For the records below, print the lines from the line with "earlier. These close." through the line with "5. The counters" exactly as written; include both end lines and exclude the rest.

------ Data in this exercise

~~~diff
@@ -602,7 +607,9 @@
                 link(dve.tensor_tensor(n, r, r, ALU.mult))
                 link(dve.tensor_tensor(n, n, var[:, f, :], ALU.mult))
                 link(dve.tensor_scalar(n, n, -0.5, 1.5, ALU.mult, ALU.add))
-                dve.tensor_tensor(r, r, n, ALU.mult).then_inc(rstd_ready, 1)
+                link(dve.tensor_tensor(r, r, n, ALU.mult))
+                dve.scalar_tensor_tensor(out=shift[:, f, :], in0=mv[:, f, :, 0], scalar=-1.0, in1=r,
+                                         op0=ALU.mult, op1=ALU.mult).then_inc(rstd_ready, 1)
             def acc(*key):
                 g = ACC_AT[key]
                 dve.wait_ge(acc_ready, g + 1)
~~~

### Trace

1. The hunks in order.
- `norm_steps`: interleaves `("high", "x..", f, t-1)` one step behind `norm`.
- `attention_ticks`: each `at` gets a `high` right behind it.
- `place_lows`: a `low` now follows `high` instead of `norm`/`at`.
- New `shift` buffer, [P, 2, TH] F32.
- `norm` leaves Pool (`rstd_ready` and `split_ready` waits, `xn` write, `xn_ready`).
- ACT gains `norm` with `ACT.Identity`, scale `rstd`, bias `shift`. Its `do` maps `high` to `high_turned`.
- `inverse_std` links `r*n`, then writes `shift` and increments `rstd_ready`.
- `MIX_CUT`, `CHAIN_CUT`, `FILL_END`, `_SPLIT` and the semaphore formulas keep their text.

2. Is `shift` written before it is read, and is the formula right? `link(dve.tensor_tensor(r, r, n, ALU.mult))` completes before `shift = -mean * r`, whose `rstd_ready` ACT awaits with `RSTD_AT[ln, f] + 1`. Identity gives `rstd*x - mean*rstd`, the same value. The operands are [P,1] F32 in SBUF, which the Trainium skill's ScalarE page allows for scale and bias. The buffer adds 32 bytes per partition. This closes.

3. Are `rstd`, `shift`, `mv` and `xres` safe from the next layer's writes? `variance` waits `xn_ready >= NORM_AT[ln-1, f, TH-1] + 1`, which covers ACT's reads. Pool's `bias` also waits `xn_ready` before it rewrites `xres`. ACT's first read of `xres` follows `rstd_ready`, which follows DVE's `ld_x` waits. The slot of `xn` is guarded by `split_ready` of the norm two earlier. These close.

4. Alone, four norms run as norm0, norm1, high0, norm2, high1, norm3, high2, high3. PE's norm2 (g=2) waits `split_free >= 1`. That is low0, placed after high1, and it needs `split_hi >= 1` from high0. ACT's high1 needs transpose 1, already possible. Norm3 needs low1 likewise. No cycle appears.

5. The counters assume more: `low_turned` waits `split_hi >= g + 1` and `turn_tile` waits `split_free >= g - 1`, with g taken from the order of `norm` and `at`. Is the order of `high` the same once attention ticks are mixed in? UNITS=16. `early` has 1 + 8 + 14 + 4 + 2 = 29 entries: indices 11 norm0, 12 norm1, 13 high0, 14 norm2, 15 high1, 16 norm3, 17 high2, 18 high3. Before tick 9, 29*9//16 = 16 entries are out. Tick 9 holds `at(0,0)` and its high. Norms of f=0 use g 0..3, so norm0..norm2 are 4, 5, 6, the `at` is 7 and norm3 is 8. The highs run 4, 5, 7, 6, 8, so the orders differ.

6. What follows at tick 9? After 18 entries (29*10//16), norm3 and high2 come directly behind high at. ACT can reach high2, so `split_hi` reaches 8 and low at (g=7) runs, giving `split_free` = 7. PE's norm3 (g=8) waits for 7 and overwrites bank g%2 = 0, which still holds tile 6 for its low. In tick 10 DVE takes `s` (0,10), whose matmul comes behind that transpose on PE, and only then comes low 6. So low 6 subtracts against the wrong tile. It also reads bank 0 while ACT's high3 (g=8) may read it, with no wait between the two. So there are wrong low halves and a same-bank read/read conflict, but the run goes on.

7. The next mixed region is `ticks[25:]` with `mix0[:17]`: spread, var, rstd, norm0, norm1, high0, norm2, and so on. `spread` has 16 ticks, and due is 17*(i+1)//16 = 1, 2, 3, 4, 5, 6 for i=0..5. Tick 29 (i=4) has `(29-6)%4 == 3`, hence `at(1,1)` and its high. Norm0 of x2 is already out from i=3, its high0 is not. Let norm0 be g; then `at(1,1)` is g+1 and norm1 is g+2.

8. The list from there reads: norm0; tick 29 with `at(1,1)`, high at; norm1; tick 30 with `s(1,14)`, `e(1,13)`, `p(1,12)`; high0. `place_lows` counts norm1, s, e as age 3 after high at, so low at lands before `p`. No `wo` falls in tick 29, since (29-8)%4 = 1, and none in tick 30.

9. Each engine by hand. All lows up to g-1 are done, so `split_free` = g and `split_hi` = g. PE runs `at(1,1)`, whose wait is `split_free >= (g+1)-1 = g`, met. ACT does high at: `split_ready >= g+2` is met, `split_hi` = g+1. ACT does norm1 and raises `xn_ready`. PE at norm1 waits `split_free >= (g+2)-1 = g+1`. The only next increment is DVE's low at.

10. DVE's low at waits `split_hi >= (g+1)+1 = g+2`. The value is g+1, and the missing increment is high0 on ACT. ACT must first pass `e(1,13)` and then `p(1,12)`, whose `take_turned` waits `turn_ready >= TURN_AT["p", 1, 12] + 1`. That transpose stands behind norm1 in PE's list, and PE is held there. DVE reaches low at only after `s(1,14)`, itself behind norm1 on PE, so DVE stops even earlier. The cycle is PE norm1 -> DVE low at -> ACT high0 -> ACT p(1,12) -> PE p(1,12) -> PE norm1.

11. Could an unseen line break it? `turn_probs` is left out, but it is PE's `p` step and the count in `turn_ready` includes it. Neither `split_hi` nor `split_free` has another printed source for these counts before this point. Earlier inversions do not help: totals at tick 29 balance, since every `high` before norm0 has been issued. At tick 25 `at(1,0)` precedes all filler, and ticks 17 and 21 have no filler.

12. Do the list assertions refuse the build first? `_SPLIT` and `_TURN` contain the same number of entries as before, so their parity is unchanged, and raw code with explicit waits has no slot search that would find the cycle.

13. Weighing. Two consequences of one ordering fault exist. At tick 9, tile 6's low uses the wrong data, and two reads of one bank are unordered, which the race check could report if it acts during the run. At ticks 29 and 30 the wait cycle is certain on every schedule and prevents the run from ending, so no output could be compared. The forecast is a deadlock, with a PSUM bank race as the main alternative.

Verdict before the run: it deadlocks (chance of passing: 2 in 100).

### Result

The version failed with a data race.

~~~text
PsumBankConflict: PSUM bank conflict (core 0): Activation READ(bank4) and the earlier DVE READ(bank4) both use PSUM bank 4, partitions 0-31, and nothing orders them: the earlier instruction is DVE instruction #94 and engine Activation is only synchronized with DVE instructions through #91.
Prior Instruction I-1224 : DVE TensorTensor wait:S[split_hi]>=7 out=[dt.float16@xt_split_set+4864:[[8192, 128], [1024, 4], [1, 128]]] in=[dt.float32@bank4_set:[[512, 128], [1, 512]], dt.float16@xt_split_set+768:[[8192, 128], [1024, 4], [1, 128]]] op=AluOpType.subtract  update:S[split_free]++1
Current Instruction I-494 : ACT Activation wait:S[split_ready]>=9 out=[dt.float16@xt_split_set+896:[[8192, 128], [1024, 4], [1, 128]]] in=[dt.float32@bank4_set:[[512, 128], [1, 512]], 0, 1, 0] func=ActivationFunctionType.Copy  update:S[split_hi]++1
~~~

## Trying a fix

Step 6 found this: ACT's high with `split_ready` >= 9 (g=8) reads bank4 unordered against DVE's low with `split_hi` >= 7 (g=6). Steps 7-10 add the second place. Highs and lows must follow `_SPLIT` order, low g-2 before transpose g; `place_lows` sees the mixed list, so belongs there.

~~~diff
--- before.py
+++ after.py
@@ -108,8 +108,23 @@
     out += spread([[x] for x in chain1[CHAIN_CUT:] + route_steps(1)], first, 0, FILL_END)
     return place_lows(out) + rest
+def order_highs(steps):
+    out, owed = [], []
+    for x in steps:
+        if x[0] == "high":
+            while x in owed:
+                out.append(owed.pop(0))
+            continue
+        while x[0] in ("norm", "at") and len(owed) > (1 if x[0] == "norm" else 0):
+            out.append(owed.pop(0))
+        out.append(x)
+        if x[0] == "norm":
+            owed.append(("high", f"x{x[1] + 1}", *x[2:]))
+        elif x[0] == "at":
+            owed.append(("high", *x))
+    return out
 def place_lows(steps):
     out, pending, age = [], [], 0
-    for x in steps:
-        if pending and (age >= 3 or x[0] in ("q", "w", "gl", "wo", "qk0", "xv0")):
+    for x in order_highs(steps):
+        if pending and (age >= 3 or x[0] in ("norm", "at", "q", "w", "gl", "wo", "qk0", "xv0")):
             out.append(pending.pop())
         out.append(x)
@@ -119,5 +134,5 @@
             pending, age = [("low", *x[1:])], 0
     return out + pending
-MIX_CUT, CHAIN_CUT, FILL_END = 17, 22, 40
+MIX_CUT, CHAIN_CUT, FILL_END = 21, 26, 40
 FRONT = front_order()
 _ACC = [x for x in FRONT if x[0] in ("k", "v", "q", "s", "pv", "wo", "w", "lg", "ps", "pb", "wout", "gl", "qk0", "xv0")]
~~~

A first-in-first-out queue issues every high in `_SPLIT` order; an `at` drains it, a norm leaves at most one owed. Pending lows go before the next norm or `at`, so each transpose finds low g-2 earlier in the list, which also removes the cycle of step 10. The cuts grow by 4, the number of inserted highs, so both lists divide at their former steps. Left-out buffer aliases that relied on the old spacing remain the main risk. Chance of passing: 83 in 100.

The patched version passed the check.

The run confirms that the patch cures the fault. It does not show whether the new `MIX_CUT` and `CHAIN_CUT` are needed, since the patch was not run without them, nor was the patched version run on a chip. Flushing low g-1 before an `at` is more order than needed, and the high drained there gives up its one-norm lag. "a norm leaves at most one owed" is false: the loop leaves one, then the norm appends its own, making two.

------------

Exercise result ▸
3. Are `rstd`, `shift`, `mv` and `xres` safe from the next layer's writes? `variance` waits `xn_ready >= NORM_AT[ln-1, f, TH-1] + 1`, which covers ACT's reads. Pool's `bias` also waits `xn_ready` before it rewrites `xres`. ACT's first read of `xres` follows `rstd_ready`, which follows DVE's `ld_x` waits. The slot of `xn` is guarded by `split_ready` of the norm two earlier. These close.

4. Alone, four norms run as norm0, norm1, high0, norm2, high1, norm3, high2, high3. PE's norm2 (g=2) waits `split_free >= 1`. That is low0, placed after high1, and it needs `split_hi >= 1` from high0. ACT's high1 needs transpose 1, already possible. Norm3 needs low1 likewise. No cycle appears.

5. The counters assume more: `low_turned` waits `split_hi >= g + 1` and `turn_tile` waits `split_free >= g - 1`, with g taken from the order of `norm` and `at`. Is the order of `high` the same once attention ticks are mixed in? UNITS=16. `early` has 1 + 8 + 14 + 4 + 2 = 29 entries: indices 11 norm0, 12 norm1, 13 high0, 14 norm2, 15 high1, 16 norm3, 17 high2, 18 high3. Before tick 9, 29*9//16 = 16 entries are out. Tick 9 holds `at(0,0)` and its high. Norms of f=0 use g 0..3, so norm0..norm2 are 4, 5, 6, the `at` is 7 and norm3 is 8. The highs run 4, 5, 7, 6, 8, so the orders differ.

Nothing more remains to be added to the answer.